“And how much alcohol do you drink?”
“I have no idea,” I replied. “In my line of work, there’s always some event or the other, and there’s always drinking.”
“What exactly is your line of work, Mr. Ridder?”
“Seriously?” I chuckled. The doctor raised an eyebrow, clearly not impressed. “I’m founder and CEO of Ridder Technology.”
“I see,” the doctor said, jotting down something in the charts. “Do you get out much, Mr. Ridder?”
“I’m always out and about,” I said.
“Exercise,” the doctor stressed. “I meant exercise.”
I wondered if sex counted, and was about to say that when the look on the doctor’s face made me think otherwise. Whatever this guy’s problem was, he was making me uneasy, and right now I needed to know what was in that chart.
“No,” I said. “Listen, can you tell me the results of all these tests you made me do?”
“In a minute,” the doctor said. “How about your diet?”

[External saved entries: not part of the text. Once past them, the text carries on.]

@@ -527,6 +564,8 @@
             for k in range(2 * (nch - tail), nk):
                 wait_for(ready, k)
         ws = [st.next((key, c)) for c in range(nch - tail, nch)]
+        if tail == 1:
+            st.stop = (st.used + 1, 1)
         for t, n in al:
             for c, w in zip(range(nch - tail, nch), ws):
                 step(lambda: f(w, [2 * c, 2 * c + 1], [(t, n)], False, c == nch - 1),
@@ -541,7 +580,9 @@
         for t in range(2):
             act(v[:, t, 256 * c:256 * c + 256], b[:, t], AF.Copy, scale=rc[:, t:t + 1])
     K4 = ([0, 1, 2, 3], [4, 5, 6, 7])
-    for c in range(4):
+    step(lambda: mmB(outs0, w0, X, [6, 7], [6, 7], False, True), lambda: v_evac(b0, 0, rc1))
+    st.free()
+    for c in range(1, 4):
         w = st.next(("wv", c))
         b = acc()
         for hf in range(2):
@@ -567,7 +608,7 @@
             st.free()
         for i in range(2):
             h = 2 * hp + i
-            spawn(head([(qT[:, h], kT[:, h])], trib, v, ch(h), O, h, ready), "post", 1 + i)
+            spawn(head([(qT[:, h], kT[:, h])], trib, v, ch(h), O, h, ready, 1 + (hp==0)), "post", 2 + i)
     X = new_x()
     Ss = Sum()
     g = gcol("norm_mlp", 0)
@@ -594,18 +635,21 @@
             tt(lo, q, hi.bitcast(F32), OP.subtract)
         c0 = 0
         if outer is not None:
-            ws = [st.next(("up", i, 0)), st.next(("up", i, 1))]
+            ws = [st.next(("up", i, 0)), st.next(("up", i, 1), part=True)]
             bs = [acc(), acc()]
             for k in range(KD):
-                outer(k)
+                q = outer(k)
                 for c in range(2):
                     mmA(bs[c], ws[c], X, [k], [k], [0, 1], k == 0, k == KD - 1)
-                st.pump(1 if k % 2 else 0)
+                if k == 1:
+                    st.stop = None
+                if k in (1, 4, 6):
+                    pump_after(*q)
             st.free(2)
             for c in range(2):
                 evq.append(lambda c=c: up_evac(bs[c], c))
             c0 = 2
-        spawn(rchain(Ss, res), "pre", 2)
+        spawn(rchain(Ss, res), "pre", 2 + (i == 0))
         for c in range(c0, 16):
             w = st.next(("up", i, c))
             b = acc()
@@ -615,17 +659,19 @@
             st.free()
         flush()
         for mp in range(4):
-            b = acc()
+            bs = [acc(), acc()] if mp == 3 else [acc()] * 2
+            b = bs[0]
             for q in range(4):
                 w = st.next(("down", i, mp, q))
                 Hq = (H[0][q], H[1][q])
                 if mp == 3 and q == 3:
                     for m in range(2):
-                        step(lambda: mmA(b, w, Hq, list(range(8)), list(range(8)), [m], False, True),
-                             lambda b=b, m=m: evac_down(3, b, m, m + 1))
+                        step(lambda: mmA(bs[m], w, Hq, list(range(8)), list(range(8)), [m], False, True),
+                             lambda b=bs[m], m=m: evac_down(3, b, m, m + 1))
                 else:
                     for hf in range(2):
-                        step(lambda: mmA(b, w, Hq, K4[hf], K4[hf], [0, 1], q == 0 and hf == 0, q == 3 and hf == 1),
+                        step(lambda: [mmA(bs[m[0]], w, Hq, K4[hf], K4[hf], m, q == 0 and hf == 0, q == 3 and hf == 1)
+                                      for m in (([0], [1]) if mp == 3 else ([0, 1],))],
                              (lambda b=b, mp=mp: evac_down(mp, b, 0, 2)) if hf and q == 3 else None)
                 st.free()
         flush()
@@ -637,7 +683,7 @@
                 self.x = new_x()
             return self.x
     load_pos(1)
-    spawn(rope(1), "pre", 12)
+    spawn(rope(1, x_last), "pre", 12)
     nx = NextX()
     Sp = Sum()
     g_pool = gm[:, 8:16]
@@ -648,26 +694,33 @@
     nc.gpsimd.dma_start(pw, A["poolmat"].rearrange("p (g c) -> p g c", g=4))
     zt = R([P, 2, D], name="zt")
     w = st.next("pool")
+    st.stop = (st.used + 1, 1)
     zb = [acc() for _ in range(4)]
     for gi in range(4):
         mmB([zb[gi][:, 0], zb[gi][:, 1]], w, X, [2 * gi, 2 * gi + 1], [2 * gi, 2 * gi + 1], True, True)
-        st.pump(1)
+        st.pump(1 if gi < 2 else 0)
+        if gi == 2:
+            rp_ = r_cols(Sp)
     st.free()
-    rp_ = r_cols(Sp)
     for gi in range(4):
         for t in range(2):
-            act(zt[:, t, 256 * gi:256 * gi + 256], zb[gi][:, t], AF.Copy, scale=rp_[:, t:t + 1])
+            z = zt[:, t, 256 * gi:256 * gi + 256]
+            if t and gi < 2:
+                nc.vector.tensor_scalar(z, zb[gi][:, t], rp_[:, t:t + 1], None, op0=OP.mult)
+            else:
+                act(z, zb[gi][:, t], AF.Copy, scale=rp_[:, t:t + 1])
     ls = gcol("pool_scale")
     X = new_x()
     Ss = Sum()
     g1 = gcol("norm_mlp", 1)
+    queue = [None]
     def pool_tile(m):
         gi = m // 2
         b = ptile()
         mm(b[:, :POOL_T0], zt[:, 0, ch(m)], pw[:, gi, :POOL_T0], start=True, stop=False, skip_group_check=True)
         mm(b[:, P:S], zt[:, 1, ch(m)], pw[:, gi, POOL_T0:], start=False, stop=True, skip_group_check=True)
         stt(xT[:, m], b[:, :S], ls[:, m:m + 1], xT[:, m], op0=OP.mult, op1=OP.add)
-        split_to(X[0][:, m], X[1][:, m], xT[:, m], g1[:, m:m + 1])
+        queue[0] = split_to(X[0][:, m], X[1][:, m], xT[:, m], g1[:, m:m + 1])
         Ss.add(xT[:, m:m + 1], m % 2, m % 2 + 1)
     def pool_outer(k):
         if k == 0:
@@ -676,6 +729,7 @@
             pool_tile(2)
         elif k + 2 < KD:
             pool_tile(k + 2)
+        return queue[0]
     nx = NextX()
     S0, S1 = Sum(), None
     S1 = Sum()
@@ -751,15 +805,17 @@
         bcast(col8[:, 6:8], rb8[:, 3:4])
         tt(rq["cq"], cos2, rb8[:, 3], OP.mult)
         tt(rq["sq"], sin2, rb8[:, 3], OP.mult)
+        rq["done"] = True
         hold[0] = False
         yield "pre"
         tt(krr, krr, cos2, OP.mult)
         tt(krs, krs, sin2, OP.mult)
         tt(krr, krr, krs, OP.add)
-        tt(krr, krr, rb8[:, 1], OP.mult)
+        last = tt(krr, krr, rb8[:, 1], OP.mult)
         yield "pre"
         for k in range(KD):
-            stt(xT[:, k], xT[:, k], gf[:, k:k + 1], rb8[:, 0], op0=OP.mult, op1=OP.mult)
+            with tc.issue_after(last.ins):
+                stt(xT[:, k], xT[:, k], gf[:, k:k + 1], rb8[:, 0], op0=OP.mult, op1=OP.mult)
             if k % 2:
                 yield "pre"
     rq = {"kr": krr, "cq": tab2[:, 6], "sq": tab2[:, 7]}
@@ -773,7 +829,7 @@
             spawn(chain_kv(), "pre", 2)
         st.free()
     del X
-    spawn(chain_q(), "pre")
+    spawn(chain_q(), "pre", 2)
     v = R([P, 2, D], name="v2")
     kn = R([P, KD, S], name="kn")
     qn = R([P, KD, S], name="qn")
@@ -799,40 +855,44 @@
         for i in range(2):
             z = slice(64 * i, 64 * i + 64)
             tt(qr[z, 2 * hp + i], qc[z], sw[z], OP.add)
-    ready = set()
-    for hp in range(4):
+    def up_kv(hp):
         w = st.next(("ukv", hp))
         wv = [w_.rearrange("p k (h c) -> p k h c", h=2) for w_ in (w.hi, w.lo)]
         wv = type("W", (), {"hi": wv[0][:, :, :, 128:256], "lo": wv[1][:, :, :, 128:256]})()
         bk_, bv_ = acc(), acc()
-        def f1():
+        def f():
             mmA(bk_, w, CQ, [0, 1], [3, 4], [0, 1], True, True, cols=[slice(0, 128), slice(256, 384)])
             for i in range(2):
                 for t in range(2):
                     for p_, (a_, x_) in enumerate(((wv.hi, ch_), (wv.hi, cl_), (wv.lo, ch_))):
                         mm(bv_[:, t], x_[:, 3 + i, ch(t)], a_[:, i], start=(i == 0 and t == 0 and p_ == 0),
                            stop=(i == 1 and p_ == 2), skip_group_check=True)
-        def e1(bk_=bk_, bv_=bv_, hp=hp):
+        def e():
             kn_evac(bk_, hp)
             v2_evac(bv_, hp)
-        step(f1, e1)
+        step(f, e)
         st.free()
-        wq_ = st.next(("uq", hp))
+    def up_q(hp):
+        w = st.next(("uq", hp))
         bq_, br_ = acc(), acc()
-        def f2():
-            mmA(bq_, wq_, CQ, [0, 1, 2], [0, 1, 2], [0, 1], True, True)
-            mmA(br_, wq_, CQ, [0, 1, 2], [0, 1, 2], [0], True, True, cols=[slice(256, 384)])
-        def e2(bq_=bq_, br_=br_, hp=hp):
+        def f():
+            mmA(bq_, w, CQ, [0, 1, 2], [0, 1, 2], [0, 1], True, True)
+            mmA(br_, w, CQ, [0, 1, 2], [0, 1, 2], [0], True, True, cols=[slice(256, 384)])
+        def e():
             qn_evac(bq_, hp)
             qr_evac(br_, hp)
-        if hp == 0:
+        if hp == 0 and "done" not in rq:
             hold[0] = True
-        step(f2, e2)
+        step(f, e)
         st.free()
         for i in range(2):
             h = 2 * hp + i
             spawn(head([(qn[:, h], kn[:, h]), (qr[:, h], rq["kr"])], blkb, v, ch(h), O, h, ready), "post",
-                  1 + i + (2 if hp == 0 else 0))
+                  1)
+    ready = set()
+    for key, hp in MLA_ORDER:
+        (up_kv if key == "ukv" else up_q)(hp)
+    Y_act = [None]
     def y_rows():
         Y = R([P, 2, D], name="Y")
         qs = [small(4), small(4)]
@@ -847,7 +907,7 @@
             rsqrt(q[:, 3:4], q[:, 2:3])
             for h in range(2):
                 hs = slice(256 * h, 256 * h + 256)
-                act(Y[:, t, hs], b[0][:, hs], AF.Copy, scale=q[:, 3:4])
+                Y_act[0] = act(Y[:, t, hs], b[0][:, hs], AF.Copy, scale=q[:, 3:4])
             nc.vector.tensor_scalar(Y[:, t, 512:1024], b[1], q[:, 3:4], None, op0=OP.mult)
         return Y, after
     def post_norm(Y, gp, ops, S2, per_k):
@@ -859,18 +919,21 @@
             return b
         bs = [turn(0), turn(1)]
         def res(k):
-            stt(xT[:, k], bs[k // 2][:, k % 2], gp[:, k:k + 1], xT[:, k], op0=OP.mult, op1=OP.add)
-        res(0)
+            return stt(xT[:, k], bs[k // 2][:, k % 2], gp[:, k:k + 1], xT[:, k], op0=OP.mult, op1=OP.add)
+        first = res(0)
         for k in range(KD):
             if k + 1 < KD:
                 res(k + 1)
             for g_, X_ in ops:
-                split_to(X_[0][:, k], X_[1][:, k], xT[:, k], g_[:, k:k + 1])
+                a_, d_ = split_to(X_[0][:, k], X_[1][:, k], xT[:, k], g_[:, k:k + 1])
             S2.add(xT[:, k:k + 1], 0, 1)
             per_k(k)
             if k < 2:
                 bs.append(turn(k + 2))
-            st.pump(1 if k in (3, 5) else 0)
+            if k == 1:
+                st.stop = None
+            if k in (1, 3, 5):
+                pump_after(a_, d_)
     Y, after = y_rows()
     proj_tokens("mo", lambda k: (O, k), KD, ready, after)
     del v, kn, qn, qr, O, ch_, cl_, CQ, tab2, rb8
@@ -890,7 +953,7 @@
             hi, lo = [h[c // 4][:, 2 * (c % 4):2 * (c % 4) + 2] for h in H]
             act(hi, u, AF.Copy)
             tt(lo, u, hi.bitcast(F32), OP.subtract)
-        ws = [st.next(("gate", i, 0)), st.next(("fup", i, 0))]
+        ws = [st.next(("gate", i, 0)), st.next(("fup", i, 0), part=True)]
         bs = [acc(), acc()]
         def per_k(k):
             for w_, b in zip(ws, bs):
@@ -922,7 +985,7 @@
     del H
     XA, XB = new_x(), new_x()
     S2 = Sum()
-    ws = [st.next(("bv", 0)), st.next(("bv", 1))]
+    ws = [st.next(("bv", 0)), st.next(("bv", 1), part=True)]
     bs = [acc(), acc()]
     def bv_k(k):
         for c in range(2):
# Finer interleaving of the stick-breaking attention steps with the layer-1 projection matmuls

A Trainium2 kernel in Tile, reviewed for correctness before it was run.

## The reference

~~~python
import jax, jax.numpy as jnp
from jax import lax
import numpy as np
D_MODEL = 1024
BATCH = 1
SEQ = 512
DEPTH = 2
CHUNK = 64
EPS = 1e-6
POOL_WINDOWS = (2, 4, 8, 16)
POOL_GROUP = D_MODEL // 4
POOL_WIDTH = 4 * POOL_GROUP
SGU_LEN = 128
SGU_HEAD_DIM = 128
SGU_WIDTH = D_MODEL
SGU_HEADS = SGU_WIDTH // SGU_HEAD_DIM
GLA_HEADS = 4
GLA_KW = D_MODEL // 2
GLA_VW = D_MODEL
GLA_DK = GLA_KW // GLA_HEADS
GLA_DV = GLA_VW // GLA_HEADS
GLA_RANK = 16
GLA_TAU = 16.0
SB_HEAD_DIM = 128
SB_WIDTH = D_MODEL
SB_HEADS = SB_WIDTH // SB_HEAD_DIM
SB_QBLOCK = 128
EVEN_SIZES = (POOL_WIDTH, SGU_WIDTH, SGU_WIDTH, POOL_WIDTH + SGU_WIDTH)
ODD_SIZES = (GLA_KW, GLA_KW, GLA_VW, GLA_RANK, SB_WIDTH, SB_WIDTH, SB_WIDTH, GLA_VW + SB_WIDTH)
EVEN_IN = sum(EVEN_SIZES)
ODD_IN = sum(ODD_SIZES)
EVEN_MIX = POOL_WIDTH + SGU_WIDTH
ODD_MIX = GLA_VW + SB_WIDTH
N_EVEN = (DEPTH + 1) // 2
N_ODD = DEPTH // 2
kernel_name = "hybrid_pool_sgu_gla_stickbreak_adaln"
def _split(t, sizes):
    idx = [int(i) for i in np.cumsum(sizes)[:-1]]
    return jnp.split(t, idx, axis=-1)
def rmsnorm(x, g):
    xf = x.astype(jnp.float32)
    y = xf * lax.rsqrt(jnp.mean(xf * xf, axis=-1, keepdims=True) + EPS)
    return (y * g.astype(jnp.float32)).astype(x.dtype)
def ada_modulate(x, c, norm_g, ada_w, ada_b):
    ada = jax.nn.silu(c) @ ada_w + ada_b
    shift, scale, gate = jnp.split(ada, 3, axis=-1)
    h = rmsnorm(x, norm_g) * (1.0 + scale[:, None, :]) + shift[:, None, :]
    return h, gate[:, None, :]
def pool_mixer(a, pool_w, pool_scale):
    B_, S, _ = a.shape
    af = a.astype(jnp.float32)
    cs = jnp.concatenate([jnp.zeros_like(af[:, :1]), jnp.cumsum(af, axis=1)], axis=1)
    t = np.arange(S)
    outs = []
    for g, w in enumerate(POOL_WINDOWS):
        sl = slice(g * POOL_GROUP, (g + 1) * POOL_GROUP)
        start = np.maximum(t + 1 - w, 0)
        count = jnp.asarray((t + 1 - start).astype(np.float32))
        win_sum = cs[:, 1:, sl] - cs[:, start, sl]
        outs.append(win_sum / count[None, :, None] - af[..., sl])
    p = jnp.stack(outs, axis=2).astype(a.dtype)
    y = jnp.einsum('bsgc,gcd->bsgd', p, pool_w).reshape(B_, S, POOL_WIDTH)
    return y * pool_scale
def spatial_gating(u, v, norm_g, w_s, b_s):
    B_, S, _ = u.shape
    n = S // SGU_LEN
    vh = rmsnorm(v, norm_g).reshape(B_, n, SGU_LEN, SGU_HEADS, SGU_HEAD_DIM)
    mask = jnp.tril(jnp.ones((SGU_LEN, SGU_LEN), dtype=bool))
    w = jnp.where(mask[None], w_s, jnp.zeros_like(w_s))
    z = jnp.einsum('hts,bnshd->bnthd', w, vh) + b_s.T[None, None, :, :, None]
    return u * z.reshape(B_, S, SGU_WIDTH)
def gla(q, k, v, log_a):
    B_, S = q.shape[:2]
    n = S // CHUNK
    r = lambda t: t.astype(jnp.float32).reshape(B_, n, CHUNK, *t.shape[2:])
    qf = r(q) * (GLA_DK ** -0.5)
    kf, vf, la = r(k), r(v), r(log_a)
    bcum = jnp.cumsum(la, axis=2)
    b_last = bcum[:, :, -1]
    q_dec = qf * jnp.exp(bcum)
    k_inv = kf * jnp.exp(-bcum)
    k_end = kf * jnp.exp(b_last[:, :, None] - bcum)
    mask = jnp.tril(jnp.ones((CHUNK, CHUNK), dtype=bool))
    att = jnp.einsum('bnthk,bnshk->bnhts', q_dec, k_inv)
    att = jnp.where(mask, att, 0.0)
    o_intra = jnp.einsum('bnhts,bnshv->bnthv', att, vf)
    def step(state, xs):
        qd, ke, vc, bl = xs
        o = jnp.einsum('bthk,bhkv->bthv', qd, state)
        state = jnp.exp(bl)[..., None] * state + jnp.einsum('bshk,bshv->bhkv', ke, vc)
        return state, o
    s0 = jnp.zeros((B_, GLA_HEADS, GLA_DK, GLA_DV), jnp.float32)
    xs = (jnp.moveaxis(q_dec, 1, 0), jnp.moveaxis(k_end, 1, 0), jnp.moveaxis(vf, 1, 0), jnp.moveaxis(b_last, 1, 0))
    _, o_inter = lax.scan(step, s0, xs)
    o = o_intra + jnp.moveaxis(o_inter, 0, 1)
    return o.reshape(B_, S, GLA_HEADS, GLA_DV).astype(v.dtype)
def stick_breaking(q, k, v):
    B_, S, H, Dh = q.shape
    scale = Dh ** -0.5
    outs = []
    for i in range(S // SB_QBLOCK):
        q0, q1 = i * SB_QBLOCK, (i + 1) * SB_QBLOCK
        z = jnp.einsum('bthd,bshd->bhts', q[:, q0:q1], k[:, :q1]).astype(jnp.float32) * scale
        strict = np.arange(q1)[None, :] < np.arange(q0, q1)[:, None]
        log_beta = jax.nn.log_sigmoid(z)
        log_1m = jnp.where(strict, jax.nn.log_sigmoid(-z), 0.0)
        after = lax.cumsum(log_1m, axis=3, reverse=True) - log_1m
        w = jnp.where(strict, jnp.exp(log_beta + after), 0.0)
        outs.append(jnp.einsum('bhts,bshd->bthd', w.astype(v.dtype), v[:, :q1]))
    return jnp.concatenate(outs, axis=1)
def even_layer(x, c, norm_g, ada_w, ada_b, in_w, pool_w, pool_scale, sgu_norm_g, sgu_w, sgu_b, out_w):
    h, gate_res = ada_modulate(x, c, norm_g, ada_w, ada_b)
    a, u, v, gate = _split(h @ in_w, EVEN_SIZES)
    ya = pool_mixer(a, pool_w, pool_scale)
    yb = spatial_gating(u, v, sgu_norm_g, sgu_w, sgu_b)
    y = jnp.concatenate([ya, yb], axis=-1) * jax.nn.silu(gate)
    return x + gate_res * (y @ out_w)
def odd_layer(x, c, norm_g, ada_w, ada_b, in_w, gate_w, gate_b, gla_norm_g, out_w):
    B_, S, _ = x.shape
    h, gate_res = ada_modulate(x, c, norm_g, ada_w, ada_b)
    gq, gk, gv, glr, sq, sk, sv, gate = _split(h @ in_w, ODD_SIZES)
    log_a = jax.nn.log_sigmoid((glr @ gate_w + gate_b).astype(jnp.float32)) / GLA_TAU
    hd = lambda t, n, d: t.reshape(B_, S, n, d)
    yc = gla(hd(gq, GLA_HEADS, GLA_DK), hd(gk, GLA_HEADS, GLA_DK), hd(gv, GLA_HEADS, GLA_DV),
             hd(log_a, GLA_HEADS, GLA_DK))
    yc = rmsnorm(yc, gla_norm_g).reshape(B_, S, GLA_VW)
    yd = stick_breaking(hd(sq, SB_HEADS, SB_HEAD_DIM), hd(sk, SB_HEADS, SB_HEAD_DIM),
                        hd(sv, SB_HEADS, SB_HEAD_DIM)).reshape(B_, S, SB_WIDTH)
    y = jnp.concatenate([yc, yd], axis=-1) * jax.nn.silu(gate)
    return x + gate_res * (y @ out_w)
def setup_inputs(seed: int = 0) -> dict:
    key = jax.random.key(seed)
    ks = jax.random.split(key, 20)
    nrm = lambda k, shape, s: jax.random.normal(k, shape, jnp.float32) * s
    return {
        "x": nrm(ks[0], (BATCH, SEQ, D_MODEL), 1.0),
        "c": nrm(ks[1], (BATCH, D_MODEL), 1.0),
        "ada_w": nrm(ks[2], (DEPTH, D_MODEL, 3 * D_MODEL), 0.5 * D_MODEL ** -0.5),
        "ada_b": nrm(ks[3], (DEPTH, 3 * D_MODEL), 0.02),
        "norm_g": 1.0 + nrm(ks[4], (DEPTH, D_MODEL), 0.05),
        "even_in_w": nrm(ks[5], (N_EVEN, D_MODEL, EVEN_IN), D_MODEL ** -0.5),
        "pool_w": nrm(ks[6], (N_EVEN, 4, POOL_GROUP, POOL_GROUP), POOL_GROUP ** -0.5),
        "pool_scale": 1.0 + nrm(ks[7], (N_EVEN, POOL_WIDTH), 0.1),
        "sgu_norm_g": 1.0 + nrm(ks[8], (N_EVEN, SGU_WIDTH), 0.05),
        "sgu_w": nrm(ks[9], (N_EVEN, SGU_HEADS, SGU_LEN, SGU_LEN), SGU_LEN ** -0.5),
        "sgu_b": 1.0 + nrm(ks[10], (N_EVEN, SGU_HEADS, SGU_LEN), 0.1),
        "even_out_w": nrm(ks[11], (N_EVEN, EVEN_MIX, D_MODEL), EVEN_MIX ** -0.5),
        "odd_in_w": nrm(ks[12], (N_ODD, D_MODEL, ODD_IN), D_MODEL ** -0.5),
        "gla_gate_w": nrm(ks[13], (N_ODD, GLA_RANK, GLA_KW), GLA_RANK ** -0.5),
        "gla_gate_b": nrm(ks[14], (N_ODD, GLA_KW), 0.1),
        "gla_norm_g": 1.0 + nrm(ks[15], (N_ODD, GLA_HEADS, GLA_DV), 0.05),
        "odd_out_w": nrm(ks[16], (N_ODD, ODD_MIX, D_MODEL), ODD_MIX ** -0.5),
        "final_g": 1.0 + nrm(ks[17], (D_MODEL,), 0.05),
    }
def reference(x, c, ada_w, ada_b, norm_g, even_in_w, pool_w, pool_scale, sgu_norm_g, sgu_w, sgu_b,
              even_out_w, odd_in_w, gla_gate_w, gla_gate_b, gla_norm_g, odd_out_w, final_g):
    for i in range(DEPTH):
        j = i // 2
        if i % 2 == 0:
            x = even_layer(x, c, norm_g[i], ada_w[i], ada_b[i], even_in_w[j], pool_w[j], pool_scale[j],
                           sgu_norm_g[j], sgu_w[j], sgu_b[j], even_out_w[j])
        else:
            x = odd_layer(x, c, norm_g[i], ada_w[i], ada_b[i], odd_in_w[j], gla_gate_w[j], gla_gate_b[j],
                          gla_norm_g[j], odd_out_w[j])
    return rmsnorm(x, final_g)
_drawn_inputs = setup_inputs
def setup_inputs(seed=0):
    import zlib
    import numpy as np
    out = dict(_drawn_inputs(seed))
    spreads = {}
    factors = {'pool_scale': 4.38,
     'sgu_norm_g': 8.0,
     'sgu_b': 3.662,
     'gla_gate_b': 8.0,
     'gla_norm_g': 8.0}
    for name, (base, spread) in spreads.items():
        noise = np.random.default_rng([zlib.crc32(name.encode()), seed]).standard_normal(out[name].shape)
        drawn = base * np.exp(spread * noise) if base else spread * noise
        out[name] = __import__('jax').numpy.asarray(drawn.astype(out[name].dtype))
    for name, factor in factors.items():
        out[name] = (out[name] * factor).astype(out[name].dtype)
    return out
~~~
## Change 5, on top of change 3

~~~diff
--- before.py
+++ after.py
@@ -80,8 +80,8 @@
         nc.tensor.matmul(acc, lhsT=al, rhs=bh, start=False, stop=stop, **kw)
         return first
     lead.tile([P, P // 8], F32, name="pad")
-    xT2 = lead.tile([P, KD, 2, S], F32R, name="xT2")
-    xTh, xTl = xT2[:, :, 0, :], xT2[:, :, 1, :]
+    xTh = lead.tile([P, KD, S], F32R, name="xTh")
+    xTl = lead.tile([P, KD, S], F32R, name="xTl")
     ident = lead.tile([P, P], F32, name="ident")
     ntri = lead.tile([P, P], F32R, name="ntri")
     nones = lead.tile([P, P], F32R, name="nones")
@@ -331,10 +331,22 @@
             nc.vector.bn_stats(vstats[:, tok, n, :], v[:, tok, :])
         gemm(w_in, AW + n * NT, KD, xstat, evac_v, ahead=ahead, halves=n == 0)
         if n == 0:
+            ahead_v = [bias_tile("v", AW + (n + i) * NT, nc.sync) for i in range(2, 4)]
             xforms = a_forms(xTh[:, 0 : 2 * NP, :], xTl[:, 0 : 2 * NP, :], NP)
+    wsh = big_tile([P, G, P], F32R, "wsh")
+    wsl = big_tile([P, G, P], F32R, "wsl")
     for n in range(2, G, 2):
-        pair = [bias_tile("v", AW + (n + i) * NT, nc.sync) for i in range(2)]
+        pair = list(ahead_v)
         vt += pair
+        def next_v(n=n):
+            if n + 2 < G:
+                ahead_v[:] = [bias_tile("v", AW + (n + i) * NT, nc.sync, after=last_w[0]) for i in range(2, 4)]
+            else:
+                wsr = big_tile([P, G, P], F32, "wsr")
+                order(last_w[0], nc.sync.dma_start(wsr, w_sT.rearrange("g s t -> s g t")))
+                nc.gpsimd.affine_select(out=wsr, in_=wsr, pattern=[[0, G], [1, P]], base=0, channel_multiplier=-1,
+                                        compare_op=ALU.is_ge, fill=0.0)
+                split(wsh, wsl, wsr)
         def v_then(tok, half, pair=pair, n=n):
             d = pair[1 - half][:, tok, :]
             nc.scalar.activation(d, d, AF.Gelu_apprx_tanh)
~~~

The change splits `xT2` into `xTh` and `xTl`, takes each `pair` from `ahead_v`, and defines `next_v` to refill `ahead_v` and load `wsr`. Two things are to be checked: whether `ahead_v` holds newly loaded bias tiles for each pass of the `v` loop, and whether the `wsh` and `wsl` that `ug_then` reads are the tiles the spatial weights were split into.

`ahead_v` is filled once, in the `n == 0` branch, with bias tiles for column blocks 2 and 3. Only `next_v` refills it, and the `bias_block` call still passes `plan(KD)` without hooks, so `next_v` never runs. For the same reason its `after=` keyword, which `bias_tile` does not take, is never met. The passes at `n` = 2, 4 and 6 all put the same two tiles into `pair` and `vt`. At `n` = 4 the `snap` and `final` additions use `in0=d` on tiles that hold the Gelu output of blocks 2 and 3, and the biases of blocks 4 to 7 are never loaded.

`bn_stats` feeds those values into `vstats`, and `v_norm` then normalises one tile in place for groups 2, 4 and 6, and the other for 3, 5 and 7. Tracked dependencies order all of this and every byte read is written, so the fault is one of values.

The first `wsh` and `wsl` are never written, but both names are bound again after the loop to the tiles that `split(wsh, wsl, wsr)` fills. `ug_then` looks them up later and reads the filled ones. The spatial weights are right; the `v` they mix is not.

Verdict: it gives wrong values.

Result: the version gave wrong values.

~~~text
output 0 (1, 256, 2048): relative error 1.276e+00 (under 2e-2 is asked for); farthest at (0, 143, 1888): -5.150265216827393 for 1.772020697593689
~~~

“Steak and pussy,” I answered with a grin. He shot me a look that told me he was not impressed or amused. “Listen, doc, I appreciate the tough love antics, but I got enough of that growing up from my old man. So, let’s just skip to the part where you tell me what the fuck’s wrong with me.”
The doctor looked at me for a beat, sighed, took off his glasses and blew out a long sigh. “Hypertension, high cholesterol, beginning signs of serious atherosclerosis, high levels of liver enzymes.” He stopped. “Should I go on?”
“Yes, please do, only this time in plain English?”
“You’re a step away from a heart attack or stroke that will probably kill you, Mr. Ridder,” he said, setting the glasses back on his thin nose. “Is that English plain enough?”
* * *
I ignored my calls.
For most of the day, I sat in complete shock on my couch, staring out at t
he Austin skyline, an unlit cigarette in one hand and the doctor’s words rolling over and over in my head.
A heart attack.
A stroke.
Fuck, I’m only thirty-two.
I couldn’t believe it. I remembered the warning signs, subtle but there, enough for any man to take notice if he didn’t have his head so far up his ass. Dennis had told me the drinking would kill me. Alice had tried to get me to quit smoking over and over again. Even my mother had commented on the stress I was under, telling me that it was the stress that had taken my dad away.
Funny, I always thought it was his good nature and care for others.
My mother hadn’t thought that was funny, and right now, neither did I.
I laid my head back, rolling the cigarette between my fingers as I rubbed at my chest. Dying was not on any of my to-do lists. To say I wasn’t ready for it was an understatement; it fucking terrified me. Not that I didn’t have anything to show for my thirty-two years. I was a multi-billionaire. I could roll tobacco in hundred-dollar bills and smoke three dozen of them a day for years, and still I wouldn’t see a dent in my bank account. I was on top of the world, doing what I wanted, when I wanted, partying and fucking every night. Whoever said money couldn’t buy happiness didn’t have the money I had.
Much good your money’s doing for you now.
I frowned, suddenly angry at the doctor who tried to convince me to stay at the hospital for more tests. What the fuck did he know? I could buy good health if I wanted to. I could pay the best doctors in the world to turn all these test results around. I could pay the fucking angel of death to leave me the fuck alone!
I snapped the cigarette in half and threw it angrily at the window. I felt my entire body shake, and my heart began to pound in my chest. I felt the beginning of sweat beads collecting on my brow, and there was a sudden crushing weight on my chest. I closed my eyes, took in deep breaths and let them out in long exhales. Slowly, my heart’s beating returned to normal, and the weight on my chest lifted.
You’re going to kill yourself.
I knew that, but had no clue what I was going to do about it.